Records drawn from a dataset
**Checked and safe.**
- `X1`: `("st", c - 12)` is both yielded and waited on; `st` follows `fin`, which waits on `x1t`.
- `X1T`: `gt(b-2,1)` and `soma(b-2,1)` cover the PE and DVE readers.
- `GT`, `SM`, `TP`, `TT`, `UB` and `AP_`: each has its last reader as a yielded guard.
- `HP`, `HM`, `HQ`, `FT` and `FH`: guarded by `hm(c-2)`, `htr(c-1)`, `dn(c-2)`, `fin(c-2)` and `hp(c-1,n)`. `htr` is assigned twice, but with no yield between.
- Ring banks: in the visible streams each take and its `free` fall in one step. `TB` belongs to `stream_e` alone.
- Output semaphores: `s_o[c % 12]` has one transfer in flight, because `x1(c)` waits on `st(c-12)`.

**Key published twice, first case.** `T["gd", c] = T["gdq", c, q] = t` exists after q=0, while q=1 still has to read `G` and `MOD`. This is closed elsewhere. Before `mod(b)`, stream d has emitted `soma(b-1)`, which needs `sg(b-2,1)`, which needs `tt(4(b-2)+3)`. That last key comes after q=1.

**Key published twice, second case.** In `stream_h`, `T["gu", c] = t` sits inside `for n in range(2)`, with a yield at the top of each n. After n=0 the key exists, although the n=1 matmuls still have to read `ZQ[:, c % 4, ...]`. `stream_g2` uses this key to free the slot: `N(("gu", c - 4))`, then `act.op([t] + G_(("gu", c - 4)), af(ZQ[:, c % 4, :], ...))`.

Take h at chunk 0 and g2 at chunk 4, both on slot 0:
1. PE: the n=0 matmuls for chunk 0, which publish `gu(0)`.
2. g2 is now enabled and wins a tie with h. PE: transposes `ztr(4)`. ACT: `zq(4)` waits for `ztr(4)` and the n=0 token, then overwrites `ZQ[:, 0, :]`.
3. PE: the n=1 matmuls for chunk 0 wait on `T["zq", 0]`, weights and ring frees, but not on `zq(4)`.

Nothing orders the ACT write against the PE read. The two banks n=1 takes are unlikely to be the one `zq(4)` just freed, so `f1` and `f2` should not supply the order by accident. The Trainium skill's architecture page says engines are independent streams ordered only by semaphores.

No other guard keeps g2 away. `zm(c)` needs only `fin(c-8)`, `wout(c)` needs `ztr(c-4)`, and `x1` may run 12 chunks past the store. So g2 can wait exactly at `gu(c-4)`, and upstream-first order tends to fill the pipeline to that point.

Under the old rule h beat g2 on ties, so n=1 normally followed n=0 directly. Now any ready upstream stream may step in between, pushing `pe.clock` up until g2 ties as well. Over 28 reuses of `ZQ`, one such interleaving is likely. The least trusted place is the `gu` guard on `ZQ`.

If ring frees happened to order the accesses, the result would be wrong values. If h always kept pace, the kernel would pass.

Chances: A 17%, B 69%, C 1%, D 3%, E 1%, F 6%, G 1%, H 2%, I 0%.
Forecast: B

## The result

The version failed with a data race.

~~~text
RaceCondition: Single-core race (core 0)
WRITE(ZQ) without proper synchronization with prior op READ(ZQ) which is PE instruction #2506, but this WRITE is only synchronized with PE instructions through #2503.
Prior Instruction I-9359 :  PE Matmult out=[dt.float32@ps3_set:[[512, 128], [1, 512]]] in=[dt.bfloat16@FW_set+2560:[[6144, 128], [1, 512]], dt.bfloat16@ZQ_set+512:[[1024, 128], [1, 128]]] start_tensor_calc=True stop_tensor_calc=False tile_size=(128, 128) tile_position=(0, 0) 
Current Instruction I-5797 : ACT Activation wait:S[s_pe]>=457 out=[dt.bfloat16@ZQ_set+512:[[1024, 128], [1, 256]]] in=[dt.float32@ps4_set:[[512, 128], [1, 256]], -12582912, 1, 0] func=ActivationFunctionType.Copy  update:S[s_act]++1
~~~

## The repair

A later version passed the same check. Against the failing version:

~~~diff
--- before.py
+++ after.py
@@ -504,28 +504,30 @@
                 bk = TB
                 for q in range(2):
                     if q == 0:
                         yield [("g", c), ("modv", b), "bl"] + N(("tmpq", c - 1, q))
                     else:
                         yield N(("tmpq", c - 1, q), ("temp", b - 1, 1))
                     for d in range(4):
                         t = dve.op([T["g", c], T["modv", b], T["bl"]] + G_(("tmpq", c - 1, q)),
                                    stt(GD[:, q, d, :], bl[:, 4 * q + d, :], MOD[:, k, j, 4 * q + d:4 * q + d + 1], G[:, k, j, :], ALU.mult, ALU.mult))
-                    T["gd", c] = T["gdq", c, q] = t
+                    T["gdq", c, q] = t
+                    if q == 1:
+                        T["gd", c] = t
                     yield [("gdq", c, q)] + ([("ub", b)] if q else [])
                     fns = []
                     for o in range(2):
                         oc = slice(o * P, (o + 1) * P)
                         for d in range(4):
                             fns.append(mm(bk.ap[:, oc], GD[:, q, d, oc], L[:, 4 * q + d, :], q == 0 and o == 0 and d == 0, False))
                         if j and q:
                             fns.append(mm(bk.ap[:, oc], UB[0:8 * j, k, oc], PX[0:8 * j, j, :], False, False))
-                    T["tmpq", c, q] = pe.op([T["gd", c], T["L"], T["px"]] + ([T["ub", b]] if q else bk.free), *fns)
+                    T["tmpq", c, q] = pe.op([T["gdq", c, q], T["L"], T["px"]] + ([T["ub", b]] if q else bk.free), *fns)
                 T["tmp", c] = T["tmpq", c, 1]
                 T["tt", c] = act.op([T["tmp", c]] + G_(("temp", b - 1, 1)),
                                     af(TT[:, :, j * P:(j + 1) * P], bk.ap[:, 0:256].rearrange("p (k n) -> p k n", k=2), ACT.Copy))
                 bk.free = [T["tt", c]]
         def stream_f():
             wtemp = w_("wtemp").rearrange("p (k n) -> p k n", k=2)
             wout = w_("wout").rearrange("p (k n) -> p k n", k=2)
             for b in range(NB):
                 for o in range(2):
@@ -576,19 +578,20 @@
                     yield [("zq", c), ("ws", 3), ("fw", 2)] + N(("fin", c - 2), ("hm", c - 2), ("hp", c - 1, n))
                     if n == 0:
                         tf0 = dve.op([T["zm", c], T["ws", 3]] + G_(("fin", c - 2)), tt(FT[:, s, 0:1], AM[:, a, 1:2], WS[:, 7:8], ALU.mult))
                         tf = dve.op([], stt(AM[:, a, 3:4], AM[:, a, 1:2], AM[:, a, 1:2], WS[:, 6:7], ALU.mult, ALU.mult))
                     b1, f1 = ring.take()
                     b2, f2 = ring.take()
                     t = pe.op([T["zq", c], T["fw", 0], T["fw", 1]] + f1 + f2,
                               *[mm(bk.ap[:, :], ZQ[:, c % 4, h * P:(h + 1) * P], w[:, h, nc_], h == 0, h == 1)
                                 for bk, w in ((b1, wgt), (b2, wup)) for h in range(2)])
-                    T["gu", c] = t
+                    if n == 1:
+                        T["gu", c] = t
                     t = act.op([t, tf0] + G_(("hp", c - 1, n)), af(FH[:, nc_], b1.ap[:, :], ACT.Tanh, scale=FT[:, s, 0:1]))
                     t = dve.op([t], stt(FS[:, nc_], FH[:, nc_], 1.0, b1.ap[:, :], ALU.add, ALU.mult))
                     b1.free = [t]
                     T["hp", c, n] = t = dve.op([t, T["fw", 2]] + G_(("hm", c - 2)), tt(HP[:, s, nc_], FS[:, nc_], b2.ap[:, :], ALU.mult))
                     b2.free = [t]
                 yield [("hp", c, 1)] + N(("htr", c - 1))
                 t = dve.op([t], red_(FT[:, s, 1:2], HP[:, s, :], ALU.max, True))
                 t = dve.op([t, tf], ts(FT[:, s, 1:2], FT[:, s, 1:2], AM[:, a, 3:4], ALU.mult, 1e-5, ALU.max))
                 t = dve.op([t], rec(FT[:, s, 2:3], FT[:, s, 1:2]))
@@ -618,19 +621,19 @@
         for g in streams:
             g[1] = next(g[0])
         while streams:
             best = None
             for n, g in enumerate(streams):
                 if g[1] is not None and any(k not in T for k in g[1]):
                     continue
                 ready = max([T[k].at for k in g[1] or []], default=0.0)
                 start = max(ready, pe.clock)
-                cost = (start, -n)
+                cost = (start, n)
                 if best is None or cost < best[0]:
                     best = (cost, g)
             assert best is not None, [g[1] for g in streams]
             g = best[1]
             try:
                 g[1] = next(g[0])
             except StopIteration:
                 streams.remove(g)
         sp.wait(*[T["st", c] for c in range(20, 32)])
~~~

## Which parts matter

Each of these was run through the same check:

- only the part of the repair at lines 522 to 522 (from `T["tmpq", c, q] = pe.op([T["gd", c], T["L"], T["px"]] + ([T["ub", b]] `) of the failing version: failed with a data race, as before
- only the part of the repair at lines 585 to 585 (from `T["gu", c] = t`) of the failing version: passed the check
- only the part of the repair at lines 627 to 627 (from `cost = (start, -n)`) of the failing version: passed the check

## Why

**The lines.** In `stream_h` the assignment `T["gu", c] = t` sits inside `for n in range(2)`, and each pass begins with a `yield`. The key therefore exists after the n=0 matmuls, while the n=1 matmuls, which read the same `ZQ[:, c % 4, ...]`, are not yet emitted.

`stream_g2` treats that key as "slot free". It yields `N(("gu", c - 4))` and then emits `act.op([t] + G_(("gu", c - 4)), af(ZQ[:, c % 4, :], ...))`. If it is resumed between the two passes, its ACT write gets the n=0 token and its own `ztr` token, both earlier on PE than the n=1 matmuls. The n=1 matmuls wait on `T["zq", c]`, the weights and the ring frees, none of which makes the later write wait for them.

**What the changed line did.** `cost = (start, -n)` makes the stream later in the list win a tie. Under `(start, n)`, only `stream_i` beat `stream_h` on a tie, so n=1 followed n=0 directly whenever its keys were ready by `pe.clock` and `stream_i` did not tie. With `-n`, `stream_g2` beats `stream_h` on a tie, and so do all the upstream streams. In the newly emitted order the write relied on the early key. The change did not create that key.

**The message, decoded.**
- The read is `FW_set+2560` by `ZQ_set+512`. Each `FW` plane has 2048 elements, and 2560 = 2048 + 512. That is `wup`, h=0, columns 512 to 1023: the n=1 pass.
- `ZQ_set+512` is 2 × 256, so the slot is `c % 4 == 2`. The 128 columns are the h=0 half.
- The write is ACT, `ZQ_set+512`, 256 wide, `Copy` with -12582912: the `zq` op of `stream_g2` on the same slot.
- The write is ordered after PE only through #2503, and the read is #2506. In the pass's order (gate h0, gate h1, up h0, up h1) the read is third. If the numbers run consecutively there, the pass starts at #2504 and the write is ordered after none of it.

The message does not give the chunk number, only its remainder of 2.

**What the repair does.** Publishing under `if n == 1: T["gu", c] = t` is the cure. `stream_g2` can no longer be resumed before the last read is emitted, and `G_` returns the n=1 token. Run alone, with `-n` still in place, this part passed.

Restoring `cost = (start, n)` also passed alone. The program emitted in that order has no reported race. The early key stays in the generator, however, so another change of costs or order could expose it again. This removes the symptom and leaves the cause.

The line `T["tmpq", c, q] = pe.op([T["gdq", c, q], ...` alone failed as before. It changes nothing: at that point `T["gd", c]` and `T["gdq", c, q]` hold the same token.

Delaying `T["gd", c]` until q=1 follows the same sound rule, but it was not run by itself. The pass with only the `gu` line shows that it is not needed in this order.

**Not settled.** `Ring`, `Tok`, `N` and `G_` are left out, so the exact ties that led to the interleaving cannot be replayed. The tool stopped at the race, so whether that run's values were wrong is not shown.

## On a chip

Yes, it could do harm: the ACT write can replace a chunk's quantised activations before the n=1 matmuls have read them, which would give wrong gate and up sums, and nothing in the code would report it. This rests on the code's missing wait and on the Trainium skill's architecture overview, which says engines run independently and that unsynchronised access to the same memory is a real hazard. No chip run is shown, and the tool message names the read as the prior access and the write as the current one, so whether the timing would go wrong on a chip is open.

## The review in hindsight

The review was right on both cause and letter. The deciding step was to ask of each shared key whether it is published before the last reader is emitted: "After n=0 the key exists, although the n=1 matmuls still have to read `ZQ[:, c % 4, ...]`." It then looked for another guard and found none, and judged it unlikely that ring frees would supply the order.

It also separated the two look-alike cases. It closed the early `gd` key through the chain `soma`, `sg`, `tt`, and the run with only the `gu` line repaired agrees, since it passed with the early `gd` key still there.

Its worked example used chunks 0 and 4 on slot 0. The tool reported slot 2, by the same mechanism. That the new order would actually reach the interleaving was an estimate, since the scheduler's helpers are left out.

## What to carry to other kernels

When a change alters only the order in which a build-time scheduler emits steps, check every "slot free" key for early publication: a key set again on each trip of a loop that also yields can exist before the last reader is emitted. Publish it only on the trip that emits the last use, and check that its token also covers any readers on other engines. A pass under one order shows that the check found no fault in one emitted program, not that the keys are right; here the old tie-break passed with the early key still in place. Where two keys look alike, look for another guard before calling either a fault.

---

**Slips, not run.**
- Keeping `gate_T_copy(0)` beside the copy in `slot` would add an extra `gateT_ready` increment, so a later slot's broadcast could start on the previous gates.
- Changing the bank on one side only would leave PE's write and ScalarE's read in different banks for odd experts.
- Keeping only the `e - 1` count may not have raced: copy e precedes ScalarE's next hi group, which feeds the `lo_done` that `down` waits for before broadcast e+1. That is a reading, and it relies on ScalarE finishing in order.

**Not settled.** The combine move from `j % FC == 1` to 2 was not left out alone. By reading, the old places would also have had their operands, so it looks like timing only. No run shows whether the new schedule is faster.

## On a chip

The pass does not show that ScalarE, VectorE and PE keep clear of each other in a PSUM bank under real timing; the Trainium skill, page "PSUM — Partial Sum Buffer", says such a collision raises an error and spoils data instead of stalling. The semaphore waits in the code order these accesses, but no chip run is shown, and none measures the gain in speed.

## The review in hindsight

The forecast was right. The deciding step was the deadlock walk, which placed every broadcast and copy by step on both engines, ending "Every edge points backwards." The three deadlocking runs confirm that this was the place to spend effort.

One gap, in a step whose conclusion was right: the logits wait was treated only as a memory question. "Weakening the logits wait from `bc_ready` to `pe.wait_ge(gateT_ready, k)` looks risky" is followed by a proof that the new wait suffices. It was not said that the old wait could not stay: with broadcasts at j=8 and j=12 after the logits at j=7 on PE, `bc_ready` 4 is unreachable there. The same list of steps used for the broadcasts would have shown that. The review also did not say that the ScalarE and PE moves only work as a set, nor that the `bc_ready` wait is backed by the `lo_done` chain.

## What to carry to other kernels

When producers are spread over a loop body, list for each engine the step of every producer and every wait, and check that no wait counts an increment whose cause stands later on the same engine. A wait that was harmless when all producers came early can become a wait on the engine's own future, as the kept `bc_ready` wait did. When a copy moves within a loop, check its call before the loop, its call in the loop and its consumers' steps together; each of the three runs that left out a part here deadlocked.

§ Prompt
Write out exactly the lines above between the line with "a yielded guard." and the line with "comes after q=1.", inclusive, and nothing beyond them.

§ Problem solution
- `GT`, `SM`, `TP`, `TT`, `UB` and `AP_`: each has its last reader as a yielded guard.
- `HP`, `HM`, `HQ`, `FT` and `FH`: guarded by `hm(c-2)`, `htr(c-1)`, `dn(c-2)`, `fin(c-2)` and `hp(c-1,n)`. `htr` is assigned twice, but with no yield between.
- Ring banks: in the visible streams each take and its `free` fall in one step. `TB` belongs to `stream_e` alone.
- Output semaphores: `s_o[c % 12]` has one transfer in flight, because `x1(c)` waits on `st(c-12)`.

**Key published twice, first case.** `T["gd", c] = T["gdq", c, q] = t` exists after q=0, while q=1 still has to read `G` and `MOD`. This is closed elsewhere. Before `mod(b)`, stream d has emitted `soma(b-1)`, which needs `sg(b-2,1)`, which needs `tt(4(b-2)+3)`. That last key comes after q=1.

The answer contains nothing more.